J Med Genet 40:872-878 doi:10.1136/jmg.40.12.872
  • Original article

Identification of a locus for type I punctate palmoplantar keratoderma on chromosome 15q22–q24

  1. A Martinez-Mir1,
  2. A Zlotogorski3,
  3. D Londono4,5,
  4. D Gordon4,
  5. A Grunn6,
  6. E Uribe8,
  7. L Horev3,
  8. I M Ruiz8,
  9. N O Davalos8,
  10. O Alayan3,
  11. J Liu6,7,
  12. T C Gilliam6,
  13. J C Salas-Alanis9,
  14. A M Christiano1,2
  1. 1Department of Dermatology, Columbia University, New York, NY, USA
  2. 2Department of Genetics and Development, Columbia University, New York, NY, USA
  3. 3Department of Dermatology, Hadassah-Hebrew University Medical Center, Jerusalem, Israel
  4. 4Laboratory of Statistical Genetics, Rockefeller University, New York, NY, USA
  5. 5Department of Epidemiology and Biostatistics, Rammelkamp Center for Education and Research, Case Western Reserve University, Cleveland, OH, USA
  6. 6Columbia Genome Center, Columbia University, New York, NY, USA
  7. 7Population Genetics, Genome Institute of Singapore, National University of Singapore, Singapore
  8. 8Hospital General de Occidente Zapopán, Jalisco, México
  9. 9Departamento de Dermatología, Servicio Médico Universidad Autónoma de Nuevo León, Monterrey NL, México
  1. Correspondence to:
 Dr A M Christiano
 Departments of Dermatology and Genetics & Development, Columbia University, College of Physicians & Surgeons, 630 West 168th Street VC-1526, New York, NY 10032, USA;


    Background: The identification of the molecular basis of disorders of keratinisation has significantly advanced our understanding of skin biology, revealing new information on key structures in the skin, such as the intermediate filaments, desmosomes, and gap junctions. Among these disorders, there is an extraordinarily heterogeneous group known as palmoplantar keratodermas (PPK), for which only a few molecular defects have been described. A particular form of PPK, known as punctate PPK, has been described in a few large autosomal dominant pedigrees, but its genetic basis has yet to be identified.

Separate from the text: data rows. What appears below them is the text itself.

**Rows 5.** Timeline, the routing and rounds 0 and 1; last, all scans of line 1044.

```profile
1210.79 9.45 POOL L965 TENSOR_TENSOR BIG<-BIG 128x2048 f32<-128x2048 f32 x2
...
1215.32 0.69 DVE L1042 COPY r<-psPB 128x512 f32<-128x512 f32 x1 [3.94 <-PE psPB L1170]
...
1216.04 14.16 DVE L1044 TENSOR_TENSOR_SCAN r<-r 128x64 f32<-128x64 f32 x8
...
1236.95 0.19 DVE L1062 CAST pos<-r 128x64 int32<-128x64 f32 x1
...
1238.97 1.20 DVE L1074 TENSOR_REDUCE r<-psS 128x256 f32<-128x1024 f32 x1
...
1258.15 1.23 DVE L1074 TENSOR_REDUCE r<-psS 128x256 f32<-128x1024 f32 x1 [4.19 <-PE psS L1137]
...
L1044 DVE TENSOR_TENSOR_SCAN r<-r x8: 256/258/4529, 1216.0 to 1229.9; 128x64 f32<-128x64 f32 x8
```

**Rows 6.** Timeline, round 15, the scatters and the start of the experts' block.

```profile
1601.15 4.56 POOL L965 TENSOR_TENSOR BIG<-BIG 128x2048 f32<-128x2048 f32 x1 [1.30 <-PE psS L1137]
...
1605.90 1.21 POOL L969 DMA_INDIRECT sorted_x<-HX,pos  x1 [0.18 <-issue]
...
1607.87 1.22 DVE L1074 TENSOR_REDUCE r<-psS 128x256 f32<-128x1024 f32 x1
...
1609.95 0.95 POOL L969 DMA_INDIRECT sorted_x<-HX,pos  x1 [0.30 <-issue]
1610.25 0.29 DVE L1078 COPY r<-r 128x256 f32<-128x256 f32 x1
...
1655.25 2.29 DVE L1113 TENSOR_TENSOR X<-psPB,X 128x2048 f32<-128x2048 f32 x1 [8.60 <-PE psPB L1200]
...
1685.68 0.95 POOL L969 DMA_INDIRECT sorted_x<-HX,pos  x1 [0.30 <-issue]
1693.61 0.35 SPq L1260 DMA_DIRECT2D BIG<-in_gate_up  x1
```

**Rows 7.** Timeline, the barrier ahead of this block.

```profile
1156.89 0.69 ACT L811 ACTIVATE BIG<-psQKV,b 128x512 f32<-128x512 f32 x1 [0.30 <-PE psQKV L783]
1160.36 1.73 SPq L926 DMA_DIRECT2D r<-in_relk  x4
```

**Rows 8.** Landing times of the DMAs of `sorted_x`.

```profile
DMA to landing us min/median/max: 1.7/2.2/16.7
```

    Aim: Identification of the gene for punctate PPK.

    Methods: Clinical examination and linkage analysis in three families with punctate PPK.

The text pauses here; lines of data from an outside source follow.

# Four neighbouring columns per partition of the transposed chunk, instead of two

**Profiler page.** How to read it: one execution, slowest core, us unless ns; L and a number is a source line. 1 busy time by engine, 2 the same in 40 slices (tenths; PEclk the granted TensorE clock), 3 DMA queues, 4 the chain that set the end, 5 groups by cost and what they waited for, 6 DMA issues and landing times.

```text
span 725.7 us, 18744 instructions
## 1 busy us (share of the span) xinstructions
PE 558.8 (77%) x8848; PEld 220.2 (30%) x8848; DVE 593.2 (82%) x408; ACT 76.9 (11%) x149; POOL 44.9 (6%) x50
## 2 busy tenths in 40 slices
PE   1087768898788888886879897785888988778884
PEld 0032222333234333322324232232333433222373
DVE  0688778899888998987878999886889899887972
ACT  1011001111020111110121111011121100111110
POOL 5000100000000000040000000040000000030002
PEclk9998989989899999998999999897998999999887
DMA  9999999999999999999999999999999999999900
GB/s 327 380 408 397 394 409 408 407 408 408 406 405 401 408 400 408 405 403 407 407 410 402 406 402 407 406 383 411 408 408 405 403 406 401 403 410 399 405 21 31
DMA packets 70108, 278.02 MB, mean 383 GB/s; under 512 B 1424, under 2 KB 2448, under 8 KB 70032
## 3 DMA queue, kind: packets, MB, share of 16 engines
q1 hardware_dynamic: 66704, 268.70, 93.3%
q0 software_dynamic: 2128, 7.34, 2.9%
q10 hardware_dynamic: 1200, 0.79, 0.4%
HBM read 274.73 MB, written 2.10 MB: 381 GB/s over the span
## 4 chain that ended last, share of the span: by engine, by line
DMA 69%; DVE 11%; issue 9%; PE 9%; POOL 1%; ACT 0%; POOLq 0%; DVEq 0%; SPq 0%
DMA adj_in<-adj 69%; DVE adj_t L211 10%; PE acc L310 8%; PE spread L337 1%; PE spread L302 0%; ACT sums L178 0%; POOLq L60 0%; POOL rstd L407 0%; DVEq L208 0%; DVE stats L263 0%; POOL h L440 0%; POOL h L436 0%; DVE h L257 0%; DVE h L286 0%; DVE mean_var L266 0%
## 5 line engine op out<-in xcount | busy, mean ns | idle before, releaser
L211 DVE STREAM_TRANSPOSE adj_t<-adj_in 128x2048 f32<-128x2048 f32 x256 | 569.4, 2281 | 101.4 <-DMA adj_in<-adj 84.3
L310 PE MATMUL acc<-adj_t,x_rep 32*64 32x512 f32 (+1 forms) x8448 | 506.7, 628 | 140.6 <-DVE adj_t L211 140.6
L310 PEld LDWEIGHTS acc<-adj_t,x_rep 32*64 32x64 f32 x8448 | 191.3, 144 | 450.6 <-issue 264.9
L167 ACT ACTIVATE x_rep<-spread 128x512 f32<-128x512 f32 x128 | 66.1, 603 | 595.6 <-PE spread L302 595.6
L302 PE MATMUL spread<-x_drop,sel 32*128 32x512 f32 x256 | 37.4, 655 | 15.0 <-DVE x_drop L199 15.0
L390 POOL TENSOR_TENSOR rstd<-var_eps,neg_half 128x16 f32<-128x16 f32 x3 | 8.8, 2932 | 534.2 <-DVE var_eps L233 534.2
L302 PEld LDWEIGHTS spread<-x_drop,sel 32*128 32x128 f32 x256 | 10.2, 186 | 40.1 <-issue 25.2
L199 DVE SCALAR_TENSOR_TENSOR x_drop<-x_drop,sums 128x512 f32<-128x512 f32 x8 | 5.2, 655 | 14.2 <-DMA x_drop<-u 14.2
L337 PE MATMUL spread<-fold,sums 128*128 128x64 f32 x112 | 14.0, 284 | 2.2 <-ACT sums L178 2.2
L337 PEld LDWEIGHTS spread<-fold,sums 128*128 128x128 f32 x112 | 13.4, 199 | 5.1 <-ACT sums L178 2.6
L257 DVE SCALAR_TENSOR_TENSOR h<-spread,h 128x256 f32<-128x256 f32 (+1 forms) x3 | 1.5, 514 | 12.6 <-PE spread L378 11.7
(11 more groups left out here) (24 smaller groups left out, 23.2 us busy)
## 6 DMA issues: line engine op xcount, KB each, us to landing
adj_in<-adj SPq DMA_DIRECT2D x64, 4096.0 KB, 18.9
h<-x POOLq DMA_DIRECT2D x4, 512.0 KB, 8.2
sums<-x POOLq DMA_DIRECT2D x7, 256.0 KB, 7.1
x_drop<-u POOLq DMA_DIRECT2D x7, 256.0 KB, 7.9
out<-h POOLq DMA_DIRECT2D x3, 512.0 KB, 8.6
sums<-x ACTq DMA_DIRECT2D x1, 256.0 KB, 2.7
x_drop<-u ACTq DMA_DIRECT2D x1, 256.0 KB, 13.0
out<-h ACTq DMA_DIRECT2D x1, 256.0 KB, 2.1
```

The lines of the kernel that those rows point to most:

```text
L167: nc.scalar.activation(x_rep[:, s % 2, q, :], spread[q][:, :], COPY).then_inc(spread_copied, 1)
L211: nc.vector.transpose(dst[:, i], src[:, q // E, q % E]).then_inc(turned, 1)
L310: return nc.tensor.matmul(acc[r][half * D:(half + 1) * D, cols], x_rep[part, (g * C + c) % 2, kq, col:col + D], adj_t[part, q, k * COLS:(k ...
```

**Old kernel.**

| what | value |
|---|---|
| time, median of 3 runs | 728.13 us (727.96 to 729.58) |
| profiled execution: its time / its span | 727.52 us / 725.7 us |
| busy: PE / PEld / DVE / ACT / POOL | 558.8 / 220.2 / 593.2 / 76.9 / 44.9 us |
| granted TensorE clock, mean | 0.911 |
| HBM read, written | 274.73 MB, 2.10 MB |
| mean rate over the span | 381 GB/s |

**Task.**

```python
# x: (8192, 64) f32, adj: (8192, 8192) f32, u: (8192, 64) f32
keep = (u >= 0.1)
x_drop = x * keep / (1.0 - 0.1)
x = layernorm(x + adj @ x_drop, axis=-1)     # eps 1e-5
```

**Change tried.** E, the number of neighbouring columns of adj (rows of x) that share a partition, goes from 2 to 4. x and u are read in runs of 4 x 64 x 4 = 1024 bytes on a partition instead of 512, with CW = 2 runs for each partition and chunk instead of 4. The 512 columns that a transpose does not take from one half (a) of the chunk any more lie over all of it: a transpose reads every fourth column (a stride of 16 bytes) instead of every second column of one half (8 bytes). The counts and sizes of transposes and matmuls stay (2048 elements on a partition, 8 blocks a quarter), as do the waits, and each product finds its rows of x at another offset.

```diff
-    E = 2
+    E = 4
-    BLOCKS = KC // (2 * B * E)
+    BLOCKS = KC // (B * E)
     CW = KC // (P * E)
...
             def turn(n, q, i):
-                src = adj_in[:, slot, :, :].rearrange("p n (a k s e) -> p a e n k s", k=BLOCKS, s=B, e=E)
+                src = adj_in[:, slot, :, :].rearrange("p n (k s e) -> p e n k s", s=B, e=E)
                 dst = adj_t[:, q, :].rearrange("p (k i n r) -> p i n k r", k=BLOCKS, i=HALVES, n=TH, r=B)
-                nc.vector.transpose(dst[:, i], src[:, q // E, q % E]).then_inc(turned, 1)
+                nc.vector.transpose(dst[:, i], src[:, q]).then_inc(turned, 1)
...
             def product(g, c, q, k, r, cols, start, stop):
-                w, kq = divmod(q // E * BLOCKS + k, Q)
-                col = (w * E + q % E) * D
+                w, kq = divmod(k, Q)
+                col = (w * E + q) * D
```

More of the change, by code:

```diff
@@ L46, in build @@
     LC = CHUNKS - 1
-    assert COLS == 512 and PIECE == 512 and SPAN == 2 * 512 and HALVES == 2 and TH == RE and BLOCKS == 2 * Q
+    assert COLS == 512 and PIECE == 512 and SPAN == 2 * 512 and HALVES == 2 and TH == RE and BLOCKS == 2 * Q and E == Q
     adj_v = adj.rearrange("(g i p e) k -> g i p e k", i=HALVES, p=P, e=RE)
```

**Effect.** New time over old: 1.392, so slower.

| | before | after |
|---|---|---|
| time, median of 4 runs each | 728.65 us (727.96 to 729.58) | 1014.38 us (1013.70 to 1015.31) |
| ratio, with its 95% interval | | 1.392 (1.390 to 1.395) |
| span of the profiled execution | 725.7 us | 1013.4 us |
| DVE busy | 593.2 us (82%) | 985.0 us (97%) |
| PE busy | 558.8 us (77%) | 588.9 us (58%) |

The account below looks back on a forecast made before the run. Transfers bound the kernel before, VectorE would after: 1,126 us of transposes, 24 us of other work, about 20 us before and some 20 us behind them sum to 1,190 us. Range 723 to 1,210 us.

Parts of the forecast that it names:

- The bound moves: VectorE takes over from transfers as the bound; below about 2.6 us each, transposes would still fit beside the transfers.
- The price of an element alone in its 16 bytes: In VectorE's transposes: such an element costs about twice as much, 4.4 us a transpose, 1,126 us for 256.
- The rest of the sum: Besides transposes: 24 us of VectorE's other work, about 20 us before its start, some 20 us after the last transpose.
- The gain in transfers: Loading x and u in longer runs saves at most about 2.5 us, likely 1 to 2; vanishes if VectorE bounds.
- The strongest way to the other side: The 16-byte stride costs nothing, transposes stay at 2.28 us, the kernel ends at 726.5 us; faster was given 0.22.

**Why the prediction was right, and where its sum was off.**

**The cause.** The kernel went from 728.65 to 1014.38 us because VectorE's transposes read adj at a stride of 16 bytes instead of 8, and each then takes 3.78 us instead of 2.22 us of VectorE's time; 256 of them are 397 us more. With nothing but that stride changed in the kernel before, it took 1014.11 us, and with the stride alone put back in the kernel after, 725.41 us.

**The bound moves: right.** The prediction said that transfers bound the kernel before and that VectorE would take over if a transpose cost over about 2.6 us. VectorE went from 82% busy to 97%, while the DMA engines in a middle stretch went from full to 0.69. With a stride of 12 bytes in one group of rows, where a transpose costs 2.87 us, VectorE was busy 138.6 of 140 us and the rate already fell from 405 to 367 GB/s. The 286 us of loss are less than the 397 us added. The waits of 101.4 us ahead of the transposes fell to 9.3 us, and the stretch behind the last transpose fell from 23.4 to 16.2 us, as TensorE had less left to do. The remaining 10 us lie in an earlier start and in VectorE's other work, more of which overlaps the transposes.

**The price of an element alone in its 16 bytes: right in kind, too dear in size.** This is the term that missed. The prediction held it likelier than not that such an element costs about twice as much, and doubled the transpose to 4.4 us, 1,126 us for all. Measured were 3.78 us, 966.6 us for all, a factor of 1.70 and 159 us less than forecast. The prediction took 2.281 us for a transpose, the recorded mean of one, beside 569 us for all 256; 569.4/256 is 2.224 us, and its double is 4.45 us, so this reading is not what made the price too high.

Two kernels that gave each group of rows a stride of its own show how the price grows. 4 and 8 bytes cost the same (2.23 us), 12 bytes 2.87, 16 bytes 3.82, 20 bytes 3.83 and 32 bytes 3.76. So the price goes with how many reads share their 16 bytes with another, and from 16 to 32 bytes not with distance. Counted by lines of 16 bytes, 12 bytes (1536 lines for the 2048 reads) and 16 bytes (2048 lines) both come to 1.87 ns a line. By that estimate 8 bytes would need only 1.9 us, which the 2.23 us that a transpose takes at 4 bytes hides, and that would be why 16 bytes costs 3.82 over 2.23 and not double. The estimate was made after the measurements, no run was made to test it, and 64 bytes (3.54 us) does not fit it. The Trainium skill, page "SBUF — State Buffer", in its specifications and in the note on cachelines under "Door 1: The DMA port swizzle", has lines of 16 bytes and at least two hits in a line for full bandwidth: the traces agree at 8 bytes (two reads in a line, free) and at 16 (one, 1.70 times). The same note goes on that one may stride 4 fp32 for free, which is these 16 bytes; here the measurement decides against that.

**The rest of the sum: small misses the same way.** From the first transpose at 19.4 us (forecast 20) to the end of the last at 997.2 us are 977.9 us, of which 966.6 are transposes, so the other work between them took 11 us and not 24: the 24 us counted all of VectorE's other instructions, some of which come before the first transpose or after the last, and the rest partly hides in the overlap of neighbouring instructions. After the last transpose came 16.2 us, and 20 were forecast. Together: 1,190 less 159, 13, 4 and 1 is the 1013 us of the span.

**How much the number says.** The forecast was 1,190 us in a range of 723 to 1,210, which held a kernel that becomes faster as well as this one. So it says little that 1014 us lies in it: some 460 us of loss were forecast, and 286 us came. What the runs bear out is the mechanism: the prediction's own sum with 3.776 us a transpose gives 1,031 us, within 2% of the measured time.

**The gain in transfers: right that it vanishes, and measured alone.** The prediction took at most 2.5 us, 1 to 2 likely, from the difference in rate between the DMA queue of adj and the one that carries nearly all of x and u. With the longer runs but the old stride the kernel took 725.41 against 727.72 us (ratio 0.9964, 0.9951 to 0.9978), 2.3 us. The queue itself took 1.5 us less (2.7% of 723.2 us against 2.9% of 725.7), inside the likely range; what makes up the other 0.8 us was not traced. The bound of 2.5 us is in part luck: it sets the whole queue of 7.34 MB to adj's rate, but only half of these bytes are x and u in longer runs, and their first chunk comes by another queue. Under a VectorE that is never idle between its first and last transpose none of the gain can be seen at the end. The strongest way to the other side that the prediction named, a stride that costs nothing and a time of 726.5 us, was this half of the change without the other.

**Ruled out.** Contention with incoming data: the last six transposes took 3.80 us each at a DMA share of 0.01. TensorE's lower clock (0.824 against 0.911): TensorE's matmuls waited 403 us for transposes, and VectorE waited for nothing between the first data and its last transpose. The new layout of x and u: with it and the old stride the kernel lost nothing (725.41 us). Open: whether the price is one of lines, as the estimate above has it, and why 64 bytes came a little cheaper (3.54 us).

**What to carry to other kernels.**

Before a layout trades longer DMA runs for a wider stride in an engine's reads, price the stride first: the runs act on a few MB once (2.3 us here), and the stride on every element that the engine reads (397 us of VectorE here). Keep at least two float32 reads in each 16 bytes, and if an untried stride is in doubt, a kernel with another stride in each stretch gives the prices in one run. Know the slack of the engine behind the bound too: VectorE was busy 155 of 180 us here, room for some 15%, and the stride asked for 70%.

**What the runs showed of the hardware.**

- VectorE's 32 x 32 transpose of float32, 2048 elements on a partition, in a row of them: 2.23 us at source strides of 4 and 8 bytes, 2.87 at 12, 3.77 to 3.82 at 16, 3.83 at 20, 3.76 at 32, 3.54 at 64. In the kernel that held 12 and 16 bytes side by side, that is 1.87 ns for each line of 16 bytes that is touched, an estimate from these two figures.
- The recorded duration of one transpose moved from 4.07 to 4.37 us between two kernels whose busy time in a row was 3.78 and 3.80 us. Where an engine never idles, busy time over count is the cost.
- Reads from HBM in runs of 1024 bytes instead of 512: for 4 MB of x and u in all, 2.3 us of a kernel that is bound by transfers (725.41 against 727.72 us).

    Results: A genomewide scan was performed on an extended autosomal dominant pedigree, and linkage to chromosome 15q22–q24 was identified. With the addition of two new families with the same phenotype, we confirmed the mapping of the locus for punctate PPK to a 9.98 cM interval, flanked by markers D15S534 and D15S818 (maximum two point lod score of 4.93 at θ = 0 for marker D15S988).

    Conclusions: We report the clinical and genetic findings in three pedigrees with the punctate form of PPK. We have mapped a genetic locus for this phenotype to chromosome 15q22–q24, which indicates the identification of a new gene involved in skin integrity.